Elle permet notamment de :
- distinguer deux personnes portant le même nom ;
- comprendre le niveau social d’une famille ;
- expliquer certains déplacements ou migrations ;
- suivre une activité transmise de génération en génération ;
- replacer un ancêtre dans le contexte économique de son époque.
On découvre ainsi qu’un simple mot peut transformer une liste de noms en véritable récit de vie.
Le peigneur de chanvre : préparer la fibre avant le fil

Aujourd’hui disparu, le peigneur de chanvre occupait une place essentielle avant l’industrialisation du textile.
Après la récolte et le rouissage du chanvre, les fibres étaient encore mêlées de morceaux de tiges. Le peigneur utilisait de grands peignes garnis de longues pointes métalliques afin de nettoyer, démêler et aligner les fibres. Ce travail exigeait de la force, de la patience et un véritable savoir-faire.
Le chanvre servait ensuite à fabriquer des cordages, des toiles, des sacs ou encore les voiles des navires.
Dans certaines régions, cette activité faisait vivre des familles entières pendant plusieurs générations.

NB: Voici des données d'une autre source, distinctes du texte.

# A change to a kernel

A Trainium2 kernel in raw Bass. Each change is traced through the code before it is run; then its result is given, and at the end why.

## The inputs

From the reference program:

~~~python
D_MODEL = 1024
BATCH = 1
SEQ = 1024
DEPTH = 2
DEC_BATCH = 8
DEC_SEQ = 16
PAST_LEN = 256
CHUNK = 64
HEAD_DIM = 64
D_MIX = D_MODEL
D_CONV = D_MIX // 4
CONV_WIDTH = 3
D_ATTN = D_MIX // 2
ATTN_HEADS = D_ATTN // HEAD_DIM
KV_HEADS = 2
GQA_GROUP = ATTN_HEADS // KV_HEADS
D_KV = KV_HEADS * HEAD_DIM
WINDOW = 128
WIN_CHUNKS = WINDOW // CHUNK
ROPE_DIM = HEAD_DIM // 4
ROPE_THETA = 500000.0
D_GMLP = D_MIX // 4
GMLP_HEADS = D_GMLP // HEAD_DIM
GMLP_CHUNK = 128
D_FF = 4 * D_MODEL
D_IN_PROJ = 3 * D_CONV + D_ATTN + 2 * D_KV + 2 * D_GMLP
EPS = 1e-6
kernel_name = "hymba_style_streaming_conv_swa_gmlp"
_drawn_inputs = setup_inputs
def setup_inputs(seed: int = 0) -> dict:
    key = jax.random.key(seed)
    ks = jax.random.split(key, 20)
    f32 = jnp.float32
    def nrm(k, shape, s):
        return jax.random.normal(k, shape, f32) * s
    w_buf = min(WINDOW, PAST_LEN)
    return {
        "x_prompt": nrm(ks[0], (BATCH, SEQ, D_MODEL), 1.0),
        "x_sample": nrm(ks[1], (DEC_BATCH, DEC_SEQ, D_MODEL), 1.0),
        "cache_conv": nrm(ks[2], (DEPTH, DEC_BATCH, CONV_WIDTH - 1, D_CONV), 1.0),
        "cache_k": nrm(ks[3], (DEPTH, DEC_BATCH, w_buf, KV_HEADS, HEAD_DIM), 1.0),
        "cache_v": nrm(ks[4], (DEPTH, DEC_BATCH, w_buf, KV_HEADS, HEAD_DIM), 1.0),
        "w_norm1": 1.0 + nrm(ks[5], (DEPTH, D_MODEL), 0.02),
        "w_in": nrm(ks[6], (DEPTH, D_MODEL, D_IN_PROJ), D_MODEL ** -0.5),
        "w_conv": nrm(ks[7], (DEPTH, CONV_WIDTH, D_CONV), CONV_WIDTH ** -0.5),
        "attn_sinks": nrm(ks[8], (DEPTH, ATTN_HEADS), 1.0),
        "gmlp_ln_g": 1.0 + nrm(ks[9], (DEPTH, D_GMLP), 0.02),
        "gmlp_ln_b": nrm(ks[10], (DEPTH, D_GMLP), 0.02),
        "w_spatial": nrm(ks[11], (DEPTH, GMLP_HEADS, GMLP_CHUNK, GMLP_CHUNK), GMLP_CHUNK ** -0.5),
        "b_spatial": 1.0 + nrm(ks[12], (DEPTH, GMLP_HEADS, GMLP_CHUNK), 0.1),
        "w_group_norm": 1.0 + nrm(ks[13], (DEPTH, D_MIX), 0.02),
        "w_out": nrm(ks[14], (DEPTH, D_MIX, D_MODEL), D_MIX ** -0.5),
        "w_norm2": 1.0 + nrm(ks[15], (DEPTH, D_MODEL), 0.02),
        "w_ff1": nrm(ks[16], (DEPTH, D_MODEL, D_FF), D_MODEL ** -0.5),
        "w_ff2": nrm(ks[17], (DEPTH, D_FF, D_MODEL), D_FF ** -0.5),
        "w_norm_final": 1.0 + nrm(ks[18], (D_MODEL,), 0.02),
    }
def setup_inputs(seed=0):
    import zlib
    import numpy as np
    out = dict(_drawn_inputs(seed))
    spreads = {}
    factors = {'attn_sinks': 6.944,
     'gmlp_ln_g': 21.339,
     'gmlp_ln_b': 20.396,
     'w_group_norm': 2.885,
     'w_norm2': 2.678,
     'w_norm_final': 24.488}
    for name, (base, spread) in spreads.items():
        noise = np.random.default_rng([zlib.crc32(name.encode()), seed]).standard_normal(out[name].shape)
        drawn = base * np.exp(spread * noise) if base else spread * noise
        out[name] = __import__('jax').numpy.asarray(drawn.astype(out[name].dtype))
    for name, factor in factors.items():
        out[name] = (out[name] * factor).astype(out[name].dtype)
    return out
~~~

👉 À découvrir sur le blog : Pierre René Martin et trois générations de peigneurs de chanvre.
La filandière : transformer la fibre en fil

Avant l’arrivée des filatures mécaniques, le fil était produit à la main.
La filandière travaillait le lin, le chanvre ou la laine à l’aide d’une quenouille et d’un fuseau, puis plus tard d’un rouet. Ce travail, souvent effectué à domicile, occupait de longues heures pendant lesquelles les femmes continuaient également à s’occuper du foyer.
Dans de nombreux villages, presque chaque famille filait une partie de ses propres fibres.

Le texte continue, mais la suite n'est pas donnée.